The second disease-related phenotype considered here is the maximum of jth individual's BMI over all ages (Max BMI). We defined individuals as "High" if Max BMI ≥ m90 and "Normal" if Max BMI < m90, where m90 denotes the 90th percentile of the Max BMI values observed in each replicate being analyzed. The third phenotype is "Hypertension." Individuals defined as "affected" are those with diastolic BP ≥ 90 and/or systolic BP ≥ 140, and "Normal" are those having diastolic BP < 90 and systolic BP < 140.
Methods of linkage analysis
Single-point linkage analysis was done for the two markers closest to the two genes S1 and S2, and for five unlinked markers. One marker linked to S1 is 11g6 and the other, linked to S2, is 7g7. We also considered five unlinked markers on chromosomes 2, 4, 6, 8, and 10 (2g5, 4g4, 6g3, 8g2, 10g1), on which none of the disease genes were located.
We used the linkage test specified on Abreu et al. . We obtained a value "HLOD-D" by maximizing over all values of the recombination fraction and heterogeneity parameter assuming disease allele frequency 0.01 and dominance with penetrance 0.5. Then we obtained a value "HLOD-R" by maximizing over all values of the recombination fraction and heterogeneity parameter assuming disease allele frequency 0.01 and recessive model with penetrance 0.5. The test statistic HLOD2 was obtained as the maximum of HLOD-D and HLOD-R. Also, for the comparison, we considered LOD2, the maximum of LOD-D and LOD-R using the same two analysis models without heterogeneity parameter. To calculate HLOD values, we used HOMOG program combining with LINKAGE package.
Power of HLOD2 and LOD2 test for three phenotypes Critical values of 0.947 for HLOD2 and 0.730 for LOD2 are used for both of markers.

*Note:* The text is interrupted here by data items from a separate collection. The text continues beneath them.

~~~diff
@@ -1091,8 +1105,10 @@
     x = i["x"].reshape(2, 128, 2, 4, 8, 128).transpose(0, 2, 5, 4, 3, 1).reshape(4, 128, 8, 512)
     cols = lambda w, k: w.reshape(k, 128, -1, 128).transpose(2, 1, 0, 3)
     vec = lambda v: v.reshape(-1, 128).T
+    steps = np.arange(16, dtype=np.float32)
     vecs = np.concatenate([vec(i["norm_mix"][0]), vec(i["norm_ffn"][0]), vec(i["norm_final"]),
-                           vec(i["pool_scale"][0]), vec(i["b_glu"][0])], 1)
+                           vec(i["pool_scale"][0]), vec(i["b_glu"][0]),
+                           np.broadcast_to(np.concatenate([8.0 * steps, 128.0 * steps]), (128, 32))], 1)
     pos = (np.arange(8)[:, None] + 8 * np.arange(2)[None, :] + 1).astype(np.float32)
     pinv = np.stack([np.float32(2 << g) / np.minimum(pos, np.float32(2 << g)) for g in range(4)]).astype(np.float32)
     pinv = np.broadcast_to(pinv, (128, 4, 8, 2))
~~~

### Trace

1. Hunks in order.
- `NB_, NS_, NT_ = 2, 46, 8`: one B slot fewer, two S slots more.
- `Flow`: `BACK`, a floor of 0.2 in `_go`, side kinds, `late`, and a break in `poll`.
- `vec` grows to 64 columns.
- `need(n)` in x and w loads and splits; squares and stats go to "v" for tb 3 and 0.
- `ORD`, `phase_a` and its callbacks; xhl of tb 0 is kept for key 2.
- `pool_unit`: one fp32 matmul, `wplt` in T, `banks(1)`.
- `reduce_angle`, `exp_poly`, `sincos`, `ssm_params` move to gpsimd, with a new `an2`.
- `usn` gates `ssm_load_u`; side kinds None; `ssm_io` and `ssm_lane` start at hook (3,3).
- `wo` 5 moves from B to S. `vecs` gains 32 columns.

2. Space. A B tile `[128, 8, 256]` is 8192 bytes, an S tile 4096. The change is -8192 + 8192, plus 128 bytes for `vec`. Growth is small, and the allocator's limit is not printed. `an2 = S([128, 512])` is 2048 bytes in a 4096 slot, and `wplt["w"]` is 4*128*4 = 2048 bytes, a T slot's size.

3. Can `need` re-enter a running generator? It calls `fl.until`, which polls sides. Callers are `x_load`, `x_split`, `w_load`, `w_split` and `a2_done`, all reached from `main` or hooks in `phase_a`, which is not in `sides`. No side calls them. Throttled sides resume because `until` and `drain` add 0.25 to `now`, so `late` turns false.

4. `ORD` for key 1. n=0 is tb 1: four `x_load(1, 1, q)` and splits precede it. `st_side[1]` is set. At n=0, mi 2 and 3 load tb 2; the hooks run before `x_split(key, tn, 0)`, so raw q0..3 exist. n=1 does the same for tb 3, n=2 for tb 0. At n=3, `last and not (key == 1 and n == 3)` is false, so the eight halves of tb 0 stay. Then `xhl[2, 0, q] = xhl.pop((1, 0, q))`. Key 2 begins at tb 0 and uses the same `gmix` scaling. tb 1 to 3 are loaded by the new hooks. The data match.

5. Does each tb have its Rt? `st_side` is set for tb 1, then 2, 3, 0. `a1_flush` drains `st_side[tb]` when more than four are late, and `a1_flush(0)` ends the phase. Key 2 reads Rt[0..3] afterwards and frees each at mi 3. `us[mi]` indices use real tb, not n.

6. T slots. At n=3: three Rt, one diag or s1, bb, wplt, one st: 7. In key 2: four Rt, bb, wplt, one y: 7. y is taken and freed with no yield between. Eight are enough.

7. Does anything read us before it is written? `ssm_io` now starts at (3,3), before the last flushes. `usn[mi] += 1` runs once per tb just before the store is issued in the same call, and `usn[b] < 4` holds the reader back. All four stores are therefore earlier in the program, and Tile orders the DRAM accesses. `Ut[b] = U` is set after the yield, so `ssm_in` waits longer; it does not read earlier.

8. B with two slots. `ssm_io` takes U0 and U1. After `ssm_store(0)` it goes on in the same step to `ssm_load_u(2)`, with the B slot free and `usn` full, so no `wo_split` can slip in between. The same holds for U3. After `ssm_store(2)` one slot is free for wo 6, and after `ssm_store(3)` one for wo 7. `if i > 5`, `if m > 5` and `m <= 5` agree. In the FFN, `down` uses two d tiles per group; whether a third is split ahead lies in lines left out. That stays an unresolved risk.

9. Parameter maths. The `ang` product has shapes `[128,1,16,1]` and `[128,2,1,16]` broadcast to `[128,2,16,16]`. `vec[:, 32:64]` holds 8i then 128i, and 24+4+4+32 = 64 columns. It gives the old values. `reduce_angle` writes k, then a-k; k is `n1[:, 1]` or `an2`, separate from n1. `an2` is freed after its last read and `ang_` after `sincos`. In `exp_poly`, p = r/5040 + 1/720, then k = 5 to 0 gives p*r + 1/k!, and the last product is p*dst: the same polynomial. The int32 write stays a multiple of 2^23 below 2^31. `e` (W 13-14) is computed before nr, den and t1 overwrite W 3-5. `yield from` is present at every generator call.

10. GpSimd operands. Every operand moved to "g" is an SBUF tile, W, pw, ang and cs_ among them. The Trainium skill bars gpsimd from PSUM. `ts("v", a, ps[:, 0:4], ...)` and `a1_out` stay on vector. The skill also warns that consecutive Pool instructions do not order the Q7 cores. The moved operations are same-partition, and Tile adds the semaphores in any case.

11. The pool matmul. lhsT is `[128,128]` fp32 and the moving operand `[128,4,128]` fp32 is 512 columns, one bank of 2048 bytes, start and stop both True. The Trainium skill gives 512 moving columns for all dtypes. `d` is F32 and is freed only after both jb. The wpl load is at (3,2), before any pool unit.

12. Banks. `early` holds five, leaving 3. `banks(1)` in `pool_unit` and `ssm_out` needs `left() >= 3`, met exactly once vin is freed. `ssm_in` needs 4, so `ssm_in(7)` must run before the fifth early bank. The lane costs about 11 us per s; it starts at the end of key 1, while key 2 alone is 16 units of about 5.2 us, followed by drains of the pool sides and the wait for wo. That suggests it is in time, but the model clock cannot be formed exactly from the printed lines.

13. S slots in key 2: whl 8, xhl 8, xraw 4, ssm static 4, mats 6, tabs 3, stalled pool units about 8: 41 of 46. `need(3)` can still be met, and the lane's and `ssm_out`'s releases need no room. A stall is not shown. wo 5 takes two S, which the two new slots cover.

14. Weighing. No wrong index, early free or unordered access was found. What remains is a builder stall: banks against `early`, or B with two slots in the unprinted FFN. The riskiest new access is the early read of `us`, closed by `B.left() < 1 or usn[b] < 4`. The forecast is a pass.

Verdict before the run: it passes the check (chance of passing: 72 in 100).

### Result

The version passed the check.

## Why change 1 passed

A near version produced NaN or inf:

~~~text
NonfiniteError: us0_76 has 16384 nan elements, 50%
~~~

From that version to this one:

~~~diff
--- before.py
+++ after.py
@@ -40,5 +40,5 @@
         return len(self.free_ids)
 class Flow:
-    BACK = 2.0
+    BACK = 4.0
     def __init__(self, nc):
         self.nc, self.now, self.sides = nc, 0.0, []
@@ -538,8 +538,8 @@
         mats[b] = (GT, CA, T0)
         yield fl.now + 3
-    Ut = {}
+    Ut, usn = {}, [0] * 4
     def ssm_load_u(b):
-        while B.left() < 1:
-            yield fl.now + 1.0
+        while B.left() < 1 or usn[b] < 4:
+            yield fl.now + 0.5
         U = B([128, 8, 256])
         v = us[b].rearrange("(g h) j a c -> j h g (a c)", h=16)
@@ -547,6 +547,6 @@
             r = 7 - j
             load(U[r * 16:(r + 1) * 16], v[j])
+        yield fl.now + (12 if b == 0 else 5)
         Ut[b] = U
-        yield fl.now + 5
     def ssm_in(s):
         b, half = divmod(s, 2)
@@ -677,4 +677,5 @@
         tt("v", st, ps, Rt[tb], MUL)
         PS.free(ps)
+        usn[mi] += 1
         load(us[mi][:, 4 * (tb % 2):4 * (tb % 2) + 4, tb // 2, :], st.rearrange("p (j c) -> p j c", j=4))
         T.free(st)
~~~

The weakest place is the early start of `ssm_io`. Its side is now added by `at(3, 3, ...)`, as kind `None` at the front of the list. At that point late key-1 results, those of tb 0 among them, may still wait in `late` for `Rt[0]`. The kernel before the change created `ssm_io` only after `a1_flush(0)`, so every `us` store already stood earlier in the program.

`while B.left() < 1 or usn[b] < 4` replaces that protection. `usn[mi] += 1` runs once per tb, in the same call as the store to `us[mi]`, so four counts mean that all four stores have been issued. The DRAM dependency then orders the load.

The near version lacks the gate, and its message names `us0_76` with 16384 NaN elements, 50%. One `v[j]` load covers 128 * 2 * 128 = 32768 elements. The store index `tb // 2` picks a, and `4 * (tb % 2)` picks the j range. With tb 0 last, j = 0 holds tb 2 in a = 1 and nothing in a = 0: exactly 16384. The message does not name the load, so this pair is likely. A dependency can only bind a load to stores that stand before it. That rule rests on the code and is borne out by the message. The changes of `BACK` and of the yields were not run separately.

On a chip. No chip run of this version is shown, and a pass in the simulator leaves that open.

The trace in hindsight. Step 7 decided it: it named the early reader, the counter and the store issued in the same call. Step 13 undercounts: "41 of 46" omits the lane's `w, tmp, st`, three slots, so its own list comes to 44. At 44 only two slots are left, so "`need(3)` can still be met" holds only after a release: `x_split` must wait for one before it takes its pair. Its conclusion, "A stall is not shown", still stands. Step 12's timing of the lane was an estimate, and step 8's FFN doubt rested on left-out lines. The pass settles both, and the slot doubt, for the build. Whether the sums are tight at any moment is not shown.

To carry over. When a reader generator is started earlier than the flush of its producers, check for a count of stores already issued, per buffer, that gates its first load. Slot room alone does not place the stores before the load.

There are several possible explanations for the low power to detect linkage observed here. The most likely one is that we lose power by dichotomizing the values rather than analyzing these traits as quantitative phenotypes using model-free methods. Second, even though we are focusing on the slope itself, which is the direct product of the gene, we do have error in our estimate of an individuals' slope due to the combination of random noises in the simulations models.
The overall power values for HLOD2 analysis are quiet low in the case of the analysis of dichotomized BMI slope values and dichotomized BMI values. However, they are higher than those obtained using the hypertension phenotype.